[Records from a dataset]
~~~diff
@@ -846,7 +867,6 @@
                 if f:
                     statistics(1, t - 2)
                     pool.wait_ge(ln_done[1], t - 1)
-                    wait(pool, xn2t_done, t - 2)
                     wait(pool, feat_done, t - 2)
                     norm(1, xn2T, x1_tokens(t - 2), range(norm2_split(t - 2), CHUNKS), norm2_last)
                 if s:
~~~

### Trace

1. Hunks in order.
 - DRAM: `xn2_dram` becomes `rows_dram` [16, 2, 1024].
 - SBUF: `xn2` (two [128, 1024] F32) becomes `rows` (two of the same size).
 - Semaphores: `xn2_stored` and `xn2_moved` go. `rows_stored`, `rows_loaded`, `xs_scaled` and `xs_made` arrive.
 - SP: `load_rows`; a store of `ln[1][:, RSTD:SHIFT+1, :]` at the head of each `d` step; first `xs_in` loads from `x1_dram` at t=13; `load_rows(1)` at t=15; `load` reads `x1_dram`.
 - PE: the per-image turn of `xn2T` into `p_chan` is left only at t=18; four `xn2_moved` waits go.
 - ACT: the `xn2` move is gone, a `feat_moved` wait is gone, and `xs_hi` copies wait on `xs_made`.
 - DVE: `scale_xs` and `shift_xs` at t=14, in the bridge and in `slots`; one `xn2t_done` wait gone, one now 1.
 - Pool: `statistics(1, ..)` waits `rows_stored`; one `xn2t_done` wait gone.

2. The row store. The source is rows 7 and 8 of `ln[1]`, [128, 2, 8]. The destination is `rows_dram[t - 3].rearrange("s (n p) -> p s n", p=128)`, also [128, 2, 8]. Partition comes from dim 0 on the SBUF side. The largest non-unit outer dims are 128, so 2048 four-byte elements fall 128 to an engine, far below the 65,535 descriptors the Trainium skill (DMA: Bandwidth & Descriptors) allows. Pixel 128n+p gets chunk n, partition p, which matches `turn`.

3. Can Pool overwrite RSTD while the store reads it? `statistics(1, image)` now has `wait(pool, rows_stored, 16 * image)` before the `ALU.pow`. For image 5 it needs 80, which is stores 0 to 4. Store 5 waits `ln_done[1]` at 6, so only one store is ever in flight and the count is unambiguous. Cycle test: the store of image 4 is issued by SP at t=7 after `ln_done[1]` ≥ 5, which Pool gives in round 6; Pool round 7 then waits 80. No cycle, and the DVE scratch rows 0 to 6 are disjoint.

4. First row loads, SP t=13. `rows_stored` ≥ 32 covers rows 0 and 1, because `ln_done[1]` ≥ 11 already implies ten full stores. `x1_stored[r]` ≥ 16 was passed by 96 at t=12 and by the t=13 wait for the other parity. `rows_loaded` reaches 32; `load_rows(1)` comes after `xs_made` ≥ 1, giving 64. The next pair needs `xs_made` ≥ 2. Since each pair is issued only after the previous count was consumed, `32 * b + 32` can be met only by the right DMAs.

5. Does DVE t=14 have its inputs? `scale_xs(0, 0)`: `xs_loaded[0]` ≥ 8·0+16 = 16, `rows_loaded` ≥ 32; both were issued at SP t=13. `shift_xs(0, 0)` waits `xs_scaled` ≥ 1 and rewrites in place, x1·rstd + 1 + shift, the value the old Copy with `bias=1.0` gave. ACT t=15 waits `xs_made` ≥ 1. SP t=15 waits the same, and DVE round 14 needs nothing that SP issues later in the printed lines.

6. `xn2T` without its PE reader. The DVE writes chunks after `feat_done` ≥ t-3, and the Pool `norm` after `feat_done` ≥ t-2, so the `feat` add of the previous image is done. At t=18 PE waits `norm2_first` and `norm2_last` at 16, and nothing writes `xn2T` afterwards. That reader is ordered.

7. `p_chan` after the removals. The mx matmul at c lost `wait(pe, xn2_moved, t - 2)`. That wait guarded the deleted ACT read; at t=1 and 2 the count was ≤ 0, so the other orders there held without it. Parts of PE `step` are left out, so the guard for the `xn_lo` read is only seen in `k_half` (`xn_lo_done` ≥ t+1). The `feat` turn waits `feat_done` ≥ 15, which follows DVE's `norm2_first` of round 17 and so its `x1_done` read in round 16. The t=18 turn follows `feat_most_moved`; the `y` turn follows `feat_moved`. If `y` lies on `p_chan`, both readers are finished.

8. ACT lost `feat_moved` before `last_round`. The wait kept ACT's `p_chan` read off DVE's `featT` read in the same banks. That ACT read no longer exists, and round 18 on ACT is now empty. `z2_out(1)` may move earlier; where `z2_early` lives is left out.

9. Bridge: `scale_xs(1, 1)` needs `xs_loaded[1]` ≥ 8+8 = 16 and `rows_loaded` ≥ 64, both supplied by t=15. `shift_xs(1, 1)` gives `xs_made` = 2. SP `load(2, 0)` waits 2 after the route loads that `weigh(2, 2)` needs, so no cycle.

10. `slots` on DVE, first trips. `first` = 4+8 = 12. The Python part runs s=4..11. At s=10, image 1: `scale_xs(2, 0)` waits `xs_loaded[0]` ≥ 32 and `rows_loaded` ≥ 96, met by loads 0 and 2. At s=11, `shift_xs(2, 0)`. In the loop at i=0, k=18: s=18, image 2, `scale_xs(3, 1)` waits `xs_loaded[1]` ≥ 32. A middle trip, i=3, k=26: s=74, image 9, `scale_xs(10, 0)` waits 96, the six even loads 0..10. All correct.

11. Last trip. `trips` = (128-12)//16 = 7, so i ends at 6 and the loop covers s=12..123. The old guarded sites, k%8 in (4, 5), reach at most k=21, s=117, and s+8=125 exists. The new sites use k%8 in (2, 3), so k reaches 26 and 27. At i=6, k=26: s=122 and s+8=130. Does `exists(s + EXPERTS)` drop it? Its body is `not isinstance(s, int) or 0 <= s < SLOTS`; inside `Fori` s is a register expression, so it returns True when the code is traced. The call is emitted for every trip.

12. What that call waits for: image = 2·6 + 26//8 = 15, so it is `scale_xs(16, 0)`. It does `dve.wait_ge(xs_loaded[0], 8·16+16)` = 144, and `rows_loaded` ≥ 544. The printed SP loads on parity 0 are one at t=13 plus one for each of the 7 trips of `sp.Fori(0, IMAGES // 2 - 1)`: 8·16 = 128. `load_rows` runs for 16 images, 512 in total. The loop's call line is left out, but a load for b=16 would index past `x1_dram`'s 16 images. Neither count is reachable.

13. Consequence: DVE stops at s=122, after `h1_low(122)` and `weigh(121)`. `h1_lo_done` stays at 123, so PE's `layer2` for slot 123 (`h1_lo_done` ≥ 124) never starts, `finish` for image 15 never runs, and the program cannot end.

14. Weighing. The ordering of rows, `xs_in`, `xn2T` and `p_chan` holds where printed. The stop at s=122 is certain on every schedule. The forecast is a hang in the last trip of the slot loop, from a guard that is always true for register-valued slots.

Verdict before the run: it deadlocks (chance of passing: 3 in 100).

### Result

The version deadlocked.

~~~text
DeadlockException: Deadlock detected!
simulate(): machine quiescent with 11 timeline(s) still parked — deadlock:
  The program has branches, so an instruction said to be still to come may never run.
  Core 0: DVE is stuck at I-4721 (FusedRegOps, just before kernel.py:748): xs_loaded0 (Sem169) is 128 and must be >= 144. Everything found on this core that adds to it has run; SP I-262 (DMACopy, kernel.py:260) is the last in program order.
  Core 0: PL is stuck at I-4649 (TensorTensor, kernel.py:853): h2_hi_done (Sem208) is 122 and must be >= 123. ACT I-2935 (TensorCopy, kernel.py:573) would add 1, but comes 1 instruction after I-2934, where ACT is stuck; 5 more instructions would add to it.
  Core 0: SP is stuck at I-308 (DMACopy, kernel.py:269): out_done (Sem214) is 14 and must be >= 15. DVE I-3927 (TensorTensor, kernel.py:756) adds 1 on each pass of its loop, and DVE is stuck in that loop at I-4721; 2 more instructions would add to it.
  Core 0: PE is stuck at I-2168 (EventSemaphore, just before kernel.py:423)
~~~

§ **Activity**
Retype only the stretch of lines above starting at the one with "so no cycle." and stopping at the one with "12. What that", exactly as written, with both kept.

§ **Answer for the task**
9. Bridge: `scale_xs(1, 1)` needs `xs_loaded[1]` ≥ 8+8 = 16 and `rows_loaded` ≥ 64, both supplied by t=15. `shift_xs(1, 1)` gives `xs_made` = 2. SP `load(2, 0)` waits 2 after the route loads that `weigh(2, 2)` needs, so no cycle.

10. `slots` on DVE, first trips. `first` = 4+8 = 12. The Python part runs s=4..11. At s=10, image 1: `scale_xs(2, 0)` waits `xs_loaded[0]` ≥ 32 and `rows_loaded` ≥ 96, met by loads 0 and 2. At s=11, `shift_xs(2, 0)`. In the loop at i=0, k=18: s=18, image 2, `scale_xs(3, 1)` waits `xs_loaded[1]` ≥ 32. A middle trip, i=3, k=26: s=74, image 9, `scale_xs(10, 0)` waits 96, the six even loads 0..10. All correct.

11. Last trip. `trips` = (128-12)//16 = 7, so i ends at 6 and the loop covers s=12..123. The old guarded sites, k%8 in (4, 5), reach at most k=21, s=117, and s+8=125 exists. The new sites use k%8 in (2, 3), so k reaches 26 and 27. At i=6, k=26: s=122 and s+8=130. Does `exists(s + EXPERTS)` drop it? Its body is `not isinstance(s, int) or 0 <= s < SLOTS`; inside `Fori` s is a register expression, so it returns True when the code is traced. The call is emitted for every trip.

12. What that call waits for: image = 2·6 + 26//8 = 15, so it is `scale_xs(16, 0)`. It does `dve.wait_ge(xs_loaded[0], 8·16+16)` = 144, and `rows_loaded` ≥ 544. The printed SP loads on parity 0 are one at t=13 plus one for each of the 7 trips of `sp.Fori(0, IMAGES // 2 - 1)`: 8·16 = 128. `load_rows` runs for 16 images, 512 in total. The loop's call line is left out, but a load for b=16 would index past `x1_dram`'s 16 images. Neither count is reachable.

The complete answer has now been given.